I recently published my peer review of Andresen, Curman, and Linning (2016), The Trajectories of Crime at Places: Understanding the Patterns of Disaggregated Crime Types. In it I probably come off as a bit curmudgeonly, but in my defense I voted for revise-and-resubmit (I don’t know why Publons does not have a field to note this in your review).
I’ve gotten a few questions about doing trajectory analysis, so I figured I would come out and make my opinion pretty clear — I don’t think such trajectories exist. Part of the motivation in my paper to estimate the trajectories in Albany was to replicate Weisburd’s work in Seattle. (Andresen et al. (2016) give the same reasoning for their currently cited article — at least to stick with the k-means clustering procedure anyway.) But that does not mean I think distinct groups of trajectories exist. I tried to sneak this in wherever possible in my JQC article, but if you just quickly skimmed it you might not have that impression.
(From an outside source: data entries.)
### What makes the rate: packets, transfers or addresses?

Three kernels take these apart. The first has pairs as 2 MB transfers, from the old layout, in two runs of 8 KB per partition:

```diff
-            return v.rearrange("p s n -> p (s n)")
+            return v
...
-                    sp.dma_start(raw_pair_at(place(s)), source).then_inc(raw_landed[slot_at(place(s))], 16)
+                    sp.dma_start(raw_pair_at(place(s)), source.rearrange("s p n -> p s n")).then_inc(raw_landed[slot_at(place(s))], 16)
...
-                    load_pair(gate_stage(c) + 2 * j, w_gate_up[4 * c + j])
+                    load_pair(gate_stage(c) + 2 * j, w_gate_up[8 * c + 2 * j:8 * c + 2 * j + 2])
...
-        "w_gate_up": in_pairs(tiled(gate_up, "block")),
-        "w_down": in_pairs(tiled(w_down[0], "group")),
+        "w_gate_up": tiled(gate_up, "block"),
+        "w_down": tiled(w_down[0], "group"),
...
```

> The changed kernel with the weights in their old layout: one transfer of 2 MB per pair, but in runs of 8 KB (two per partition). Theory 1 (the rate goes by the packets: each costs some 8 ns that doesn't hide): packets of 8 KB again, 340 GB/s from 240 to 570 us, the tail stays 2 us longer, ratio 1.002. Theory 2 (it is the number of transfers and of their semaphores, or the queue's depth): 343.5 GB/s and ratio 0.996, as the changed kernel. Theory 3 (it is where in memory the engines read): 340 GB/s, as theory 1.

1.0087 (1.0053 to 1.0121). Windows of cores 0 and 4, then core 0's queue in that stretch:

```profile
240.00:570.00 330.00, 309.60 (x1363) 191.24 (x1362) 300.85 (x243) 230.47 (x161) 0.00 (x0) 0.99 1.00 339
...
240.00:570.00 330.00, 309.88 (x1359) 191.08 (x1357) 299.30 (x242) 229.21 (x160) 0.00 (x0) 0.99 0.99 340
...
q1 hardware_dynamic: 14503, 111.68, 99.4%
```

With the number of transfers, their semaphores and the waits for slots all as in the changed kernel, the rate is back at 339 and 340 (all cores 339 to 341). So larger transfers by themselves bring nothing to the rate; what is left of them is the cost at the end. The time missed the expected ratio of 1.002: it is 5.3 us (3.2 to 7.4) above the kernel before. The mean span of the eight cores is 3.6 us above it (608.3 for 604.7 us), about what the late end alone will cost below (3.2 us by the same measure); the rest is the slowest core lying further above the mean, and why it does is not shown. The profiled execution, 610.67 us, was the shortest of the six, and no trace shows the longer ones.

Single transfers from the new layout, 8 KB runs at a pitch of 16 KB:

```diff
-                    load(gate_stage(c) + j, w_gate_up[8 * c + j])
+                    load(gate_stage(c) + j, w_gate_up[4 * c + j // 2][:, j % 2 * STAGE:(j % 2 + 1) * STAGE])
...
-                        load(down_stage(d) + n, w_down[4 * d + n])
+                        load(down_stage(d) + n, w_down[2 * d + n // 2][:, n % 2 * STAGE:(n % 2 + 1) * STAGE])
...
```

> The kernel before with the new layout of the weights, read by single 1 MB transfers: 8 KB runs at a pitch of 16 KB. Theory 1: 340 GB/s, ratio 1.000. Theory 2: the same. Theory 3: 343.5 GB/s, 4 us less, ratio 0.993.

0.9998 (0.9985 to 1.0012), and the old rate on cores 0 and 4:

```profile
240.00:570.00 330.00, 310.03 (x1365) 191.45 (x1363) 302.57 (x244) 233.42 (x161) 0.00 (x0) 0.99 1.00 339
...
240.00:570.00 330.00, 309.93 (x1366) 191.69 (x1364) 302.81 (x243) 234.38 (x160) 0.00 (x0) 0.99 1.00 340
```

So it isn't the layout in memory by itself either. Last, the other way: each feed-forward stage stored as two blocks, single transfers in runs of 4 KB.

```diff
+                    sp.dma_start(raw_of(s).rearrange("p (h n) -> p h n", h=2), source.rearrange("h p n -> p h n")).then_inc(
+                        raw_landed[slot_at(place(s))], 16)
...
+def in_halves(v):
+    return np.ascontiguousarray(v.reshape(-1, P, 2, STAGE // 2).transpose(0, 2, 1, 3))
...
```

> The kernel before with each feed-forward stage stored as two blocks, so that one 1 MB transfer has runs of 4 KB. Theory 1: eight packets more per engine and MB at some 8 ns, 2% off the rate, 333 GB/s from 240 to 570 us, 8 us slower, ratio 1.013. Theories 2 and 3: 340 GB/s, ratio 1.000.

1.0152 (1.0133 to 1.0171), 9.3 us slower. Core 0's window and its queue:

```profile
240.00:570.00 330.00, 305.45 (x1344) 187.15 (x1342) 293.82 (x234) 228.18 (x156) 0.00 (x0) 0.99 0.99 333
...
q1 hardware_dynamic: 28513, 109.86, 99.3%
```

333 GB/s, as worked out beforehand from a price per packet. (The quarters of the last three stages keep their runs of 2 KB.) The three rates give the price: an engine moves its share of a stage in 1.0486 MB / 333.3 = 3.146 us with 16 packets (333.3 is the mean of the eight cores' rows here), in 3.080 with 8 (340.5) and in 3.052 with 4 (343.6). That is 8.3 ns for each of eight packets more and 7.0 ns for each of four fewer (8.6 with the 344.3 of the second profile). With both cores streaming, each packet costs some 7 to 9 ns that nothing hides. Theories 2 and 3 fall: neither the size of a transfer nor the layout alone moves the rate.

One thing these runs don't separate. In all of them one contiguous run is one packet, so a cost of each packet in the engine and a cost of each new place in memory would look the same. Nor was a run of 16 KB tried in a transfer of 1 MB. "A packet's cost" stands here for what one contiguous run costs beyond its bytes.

For an ugly image I generated but did not make the paper, here is my reasoning that discrete trajectories do not exist:
You can see that each individual grouping (unique colors) basically overlaps with each other. This solution passes all the usual model based criteria for trajectory groups, and each individual line tends to have a very high posterior probability of assignment to its respective group. Despite this there is essentially no separation between the groups – they all just blend into one another. If people plotted the individual trajectories this would be more obvious in other work, but people almost always solely plot the predicted trajectories.
Now, although I’m pretty sure that the clusters are not real (at least in the data I have seen) that does not mean that I don’t think they can be useful. Longitudinal data can be complicated, and clustering trajectories are a simple procedure to make sense of it. For a good example of its utility, Weisburd et al., (2015) used it to assign blocks for a randomized experiment. This is a slightly more robust way than ranking based some prior time interval (in that it might out some weird trajectory groups that simple averaging would not).
I believe it is similar in utility to creating hot spot polygons or maps of kernel density estimates. They can illuminate the patterns the messy data, but the hot spot the computer spits out is not a real entity – it is something we arbitrarily created.